▸ **Work task**
Locate, in the data below, the line that contains "sp.dma_start(y[:, ch, :, :], xT[:, b" and the line that contains "2, GROUPS, B, CPB, P, CH), F32).ap()"; reproduce exactly those two lines and every line between them, nothing more.

▸ **Data for this exercise**
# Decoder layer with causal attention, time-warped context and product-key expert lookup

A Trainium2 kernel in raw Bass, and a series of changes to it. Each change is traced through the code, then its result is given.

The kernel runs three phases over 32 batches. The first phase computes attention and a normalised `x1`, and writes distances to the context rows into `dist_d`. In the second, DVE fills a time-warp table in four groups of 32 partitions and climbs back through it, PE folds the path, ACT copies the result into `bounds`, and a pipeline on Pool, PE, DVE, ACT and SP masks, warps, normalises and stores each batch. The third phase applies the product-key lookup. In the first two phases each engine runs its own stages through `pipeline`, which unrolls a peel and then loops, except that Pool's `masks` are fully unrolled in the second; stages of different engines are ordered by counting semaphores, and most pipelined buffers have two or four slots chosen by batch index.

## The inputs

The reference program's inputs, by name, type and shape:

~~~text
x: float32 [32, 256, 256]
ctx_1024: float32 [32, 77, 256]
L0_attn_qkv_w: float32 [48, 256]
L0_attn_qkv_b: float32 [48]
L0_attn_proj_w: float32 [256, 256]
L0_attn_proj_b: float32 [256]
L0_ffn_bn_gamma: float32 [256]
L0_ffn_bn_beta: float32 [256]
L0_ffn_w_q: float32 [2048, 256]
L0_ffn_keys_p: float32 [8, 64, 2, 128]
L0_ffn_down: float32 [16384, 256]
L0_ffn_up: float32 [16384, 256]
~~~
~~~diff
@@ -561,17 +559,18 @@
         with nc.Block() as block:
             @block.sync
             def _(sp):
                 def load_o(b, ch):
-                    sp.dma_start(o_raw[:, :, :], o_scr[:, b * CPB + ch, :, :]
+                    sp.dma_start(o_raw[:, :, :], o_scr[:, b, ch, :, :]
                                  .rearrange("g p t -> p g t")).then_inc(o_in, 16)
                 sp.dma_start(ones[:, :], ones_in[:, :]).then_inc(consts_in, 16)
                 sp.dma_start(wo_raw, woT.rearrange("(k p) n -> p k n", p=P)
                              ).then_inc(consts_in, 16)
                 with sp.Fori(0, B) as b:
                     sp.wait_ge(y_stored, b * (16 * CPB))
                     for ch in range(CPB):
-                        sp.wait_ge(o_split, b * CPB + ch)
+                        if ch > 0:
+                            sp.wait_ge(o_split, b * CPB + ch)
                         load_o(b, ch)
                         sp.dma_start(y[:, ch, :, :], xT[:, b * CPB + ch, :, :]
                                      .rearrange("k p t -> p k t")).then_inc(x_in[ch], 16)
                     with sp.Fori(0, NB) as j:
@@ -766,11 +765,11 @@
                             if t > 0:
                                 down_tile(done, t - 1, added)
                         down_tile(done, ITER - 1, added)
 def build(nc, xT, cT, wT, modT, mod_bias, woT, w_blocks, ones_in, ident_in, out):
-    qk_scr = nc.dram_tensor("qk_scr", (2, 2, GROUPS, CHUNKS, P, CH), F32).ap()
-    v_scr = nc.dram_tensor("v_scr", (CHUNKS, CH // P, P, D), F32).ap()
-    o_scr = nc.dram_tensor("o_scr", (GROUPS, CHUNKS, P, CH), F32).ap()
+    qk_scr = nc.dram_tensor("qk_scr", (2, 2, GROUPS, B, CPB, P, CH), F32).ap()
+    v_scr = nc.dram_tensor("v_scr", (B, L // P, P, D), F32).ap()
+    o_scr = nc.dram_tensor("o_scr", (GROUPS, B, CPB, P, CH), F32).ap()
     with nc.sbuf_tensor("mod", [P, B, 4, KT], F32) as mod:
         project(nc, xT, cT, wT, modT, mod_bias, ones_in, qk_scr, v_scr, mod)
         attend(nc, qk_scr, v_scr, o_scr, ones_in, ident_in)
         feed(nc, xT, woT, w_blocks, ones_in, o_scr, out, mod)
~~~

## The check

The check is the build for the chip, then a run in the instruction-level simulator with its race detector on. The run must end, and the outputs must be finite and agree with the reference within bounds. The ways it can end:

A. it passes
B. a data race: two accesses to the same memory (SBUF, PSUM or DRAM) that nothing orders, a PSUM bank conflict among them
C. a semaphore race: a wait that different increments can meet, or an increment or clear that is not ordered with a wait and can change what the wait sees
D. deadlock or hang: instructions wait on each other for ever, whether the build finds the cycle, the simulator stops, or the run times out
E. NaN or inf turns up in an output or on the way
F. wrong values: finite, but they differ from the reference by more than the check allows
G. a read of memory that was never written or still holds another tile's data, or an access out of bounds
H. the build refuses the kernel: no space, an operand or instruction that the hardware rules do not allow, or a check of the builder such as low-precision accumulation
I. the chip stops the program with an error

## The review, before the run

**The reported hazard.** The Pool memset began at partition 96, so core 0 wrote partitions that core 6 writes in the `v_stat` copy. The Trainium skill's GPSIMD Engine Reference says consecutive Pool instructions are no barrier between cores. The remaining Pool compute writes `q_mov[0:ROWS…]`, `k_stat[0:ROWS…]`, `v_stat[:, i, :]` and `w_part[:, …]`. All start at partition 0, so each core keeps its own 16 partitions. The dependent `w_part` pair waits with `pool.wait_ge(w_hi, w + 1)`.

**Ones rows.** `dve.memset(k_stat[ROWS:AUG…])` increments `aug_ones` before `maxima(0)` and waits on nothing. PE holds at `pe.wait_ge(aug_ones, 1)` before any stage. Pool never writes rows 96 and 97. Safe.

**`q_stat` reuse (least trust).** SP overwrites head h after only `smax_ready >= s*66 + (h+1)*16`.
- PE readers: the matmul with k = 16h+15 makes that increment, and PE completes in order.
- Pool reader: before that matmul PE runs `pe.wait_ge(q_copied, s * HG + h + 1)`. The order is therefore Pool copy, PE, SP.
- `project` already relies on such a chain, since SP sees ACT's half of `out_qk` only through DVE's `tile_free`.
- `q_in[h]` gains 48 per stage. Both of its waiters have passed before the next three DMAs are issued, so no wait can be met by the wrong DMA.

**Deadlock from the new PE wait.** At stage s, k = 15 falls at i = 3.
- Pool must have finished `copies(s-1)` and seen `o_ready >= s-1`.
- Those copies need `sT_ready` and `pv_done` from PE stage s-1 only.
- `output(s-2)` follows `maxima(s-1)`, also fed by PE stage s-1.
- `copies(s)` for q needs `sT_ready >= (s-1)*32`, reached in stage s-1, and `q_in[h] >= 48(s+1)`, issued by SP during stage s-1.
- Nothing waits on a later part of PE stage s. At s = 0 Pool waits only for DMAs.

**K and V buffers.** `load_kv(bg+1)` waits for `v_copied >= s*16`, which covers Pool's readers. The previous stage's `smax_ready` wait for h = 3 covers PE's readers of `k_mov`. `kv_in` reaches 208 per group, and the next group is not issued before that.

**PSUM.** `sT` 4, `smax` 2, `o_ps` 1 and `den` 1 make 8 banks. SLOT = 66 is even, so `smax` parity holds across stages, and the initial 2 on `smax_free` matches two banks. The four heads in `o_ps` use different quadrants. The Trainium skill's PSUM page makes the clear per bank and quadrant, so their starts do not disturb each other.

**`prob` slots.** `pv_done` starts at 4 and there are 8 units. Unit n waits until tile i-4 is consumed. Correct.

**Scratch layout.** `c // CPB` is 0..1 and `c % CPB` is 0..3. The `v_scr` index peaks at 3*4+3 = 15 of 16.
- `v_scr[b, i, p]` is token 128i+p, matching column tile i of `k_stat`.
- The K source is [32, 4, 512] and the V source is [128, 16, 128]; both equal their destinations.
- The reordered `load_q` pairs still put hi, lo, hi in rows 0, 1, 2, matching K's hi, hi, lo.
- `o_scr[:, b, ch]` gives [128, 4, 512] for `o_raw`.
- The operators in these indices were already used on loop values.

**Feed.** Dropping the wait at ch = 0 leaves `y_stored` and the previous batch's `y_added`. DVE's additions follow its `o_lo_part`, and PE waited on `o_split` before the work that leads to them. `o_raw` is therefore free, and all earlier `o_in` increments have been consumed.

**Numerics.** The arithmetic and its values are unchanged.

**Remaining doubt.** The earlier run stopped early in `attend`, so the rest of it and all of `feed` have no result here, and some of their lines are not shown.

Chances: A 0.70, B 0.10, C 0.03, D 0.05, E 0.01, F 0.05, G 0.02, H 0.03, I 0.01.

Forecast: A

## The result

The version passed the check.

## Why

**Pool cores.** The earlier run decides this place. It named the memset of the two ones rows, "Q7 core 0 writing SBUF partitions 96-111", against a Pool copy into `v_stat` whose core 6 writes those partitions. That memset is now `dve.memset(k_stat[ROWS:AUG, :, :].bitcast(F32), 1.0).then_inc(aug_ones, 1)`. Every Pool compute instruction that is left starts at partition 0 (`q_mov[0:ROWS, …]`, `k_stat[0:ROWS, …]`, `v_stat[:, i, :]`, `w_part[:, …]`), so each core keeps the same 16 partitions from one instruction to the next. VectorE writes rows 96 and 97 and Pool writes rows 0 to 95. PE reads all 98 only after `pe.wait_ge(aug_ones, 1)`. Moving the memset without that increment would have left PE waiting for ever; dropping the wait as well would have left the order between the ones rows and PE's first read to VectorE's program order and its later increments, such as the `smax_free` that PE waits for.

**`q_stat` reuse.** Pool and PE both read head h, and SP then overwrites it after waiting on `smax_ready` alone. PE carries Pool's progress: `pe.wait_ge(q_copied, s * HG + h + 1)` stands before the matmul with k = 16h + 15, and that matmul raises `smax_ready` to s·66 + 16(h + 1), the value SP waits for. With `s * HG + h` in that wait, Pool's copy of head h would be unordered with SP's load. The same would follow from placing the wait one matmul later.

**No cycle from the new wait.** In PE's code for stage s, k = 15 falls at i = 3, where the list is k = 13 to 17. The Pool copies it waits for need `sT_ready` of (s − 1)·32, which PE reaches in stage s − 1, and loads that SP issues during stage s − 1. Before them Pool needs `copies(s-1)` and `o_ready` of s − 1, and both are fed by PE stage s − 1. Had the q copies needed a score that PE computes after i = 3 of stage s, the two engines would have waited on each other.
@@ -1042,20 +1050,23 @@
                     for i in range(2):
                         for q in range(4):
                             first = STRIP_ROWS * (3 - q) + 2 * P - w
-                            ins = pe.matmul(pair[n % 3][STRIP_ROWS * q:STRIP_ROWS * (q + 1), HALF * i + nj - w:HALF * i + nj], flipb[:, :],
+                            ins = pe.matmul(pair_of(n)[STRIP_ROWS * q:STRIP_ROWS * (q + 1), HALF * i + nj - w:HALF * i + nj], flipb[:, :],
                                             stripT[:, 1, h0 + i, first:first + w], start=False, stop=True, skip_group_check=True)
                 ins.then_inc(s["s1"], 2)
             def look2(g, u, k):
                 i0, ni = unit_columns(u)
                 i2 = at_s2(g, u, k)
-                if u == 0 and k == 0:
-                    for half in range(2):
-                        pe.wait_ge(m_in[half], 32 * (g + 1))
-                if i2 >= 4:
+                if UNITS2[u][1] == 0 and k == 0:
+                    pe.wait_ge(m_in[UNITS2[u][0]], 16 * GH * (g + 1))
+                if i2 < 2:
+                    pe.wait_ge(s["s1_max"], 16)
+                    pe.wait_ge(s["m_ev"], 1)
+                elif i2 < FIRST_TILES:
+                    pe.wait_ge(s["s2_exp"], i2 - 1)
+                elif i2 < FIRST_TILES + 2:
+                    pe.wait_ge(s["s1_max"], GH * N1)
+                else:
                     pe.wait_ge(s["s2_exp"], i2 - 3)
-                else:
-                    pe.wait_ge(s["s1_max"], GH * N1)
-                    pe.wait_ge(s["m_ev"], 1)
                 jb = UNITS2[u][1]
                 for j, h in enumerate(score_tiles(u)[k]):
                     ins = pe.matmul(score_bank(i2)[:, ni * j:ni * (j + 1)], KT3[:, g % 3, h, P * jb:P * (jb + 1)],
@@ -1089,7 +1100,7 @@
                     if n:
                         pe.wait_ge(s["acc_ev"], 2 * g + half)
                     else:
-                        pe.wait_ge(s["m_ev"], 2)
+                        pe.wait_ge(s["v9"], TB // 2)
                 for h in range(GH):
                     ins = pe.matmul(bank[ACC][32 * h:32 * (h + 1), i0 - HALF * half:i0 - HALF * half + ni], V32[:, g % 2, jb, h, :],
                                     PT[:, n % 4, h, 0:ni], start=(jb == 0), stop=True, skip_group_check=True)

▸ **Result for this task**
                         sp.dma_start(y[:, ch, :, :], xT[:, b * CPB + ch, :, :]
                                      .rearrange("k p t -> p k t")).then_inc(x_in[ch], 16)
                     with sp.Fori(0, NB) as j:
@@ -766,11 +765,11 @@
                             if t > 0:
                                 down_tile(done, t - 1, added)
                         down_tile(done, ITER - 1, added)
 def build(nc, xT, cT, wT, modT, mod_bias, woT, w_blocks, ones_in, ident_in, out):
-    qk_scr = nc.dram_tensor("qk_scr", (2, 2, GROUPS, CHUNKS, P, CH), F32).ap()
-    v_scr = nc.dram_tensor("v_scr", (CHUNKS, CH // P, P, D), F32).ap()
-    o_scr = nc.dram_tensor("o_scr", (GROUPS, CHUNKS, P, CH), F32).ap()
+    qk_scr = nc.dram_tensor("qk_scr", (2, 2, GROUPS, B, CPB, P, CH), F32).ap()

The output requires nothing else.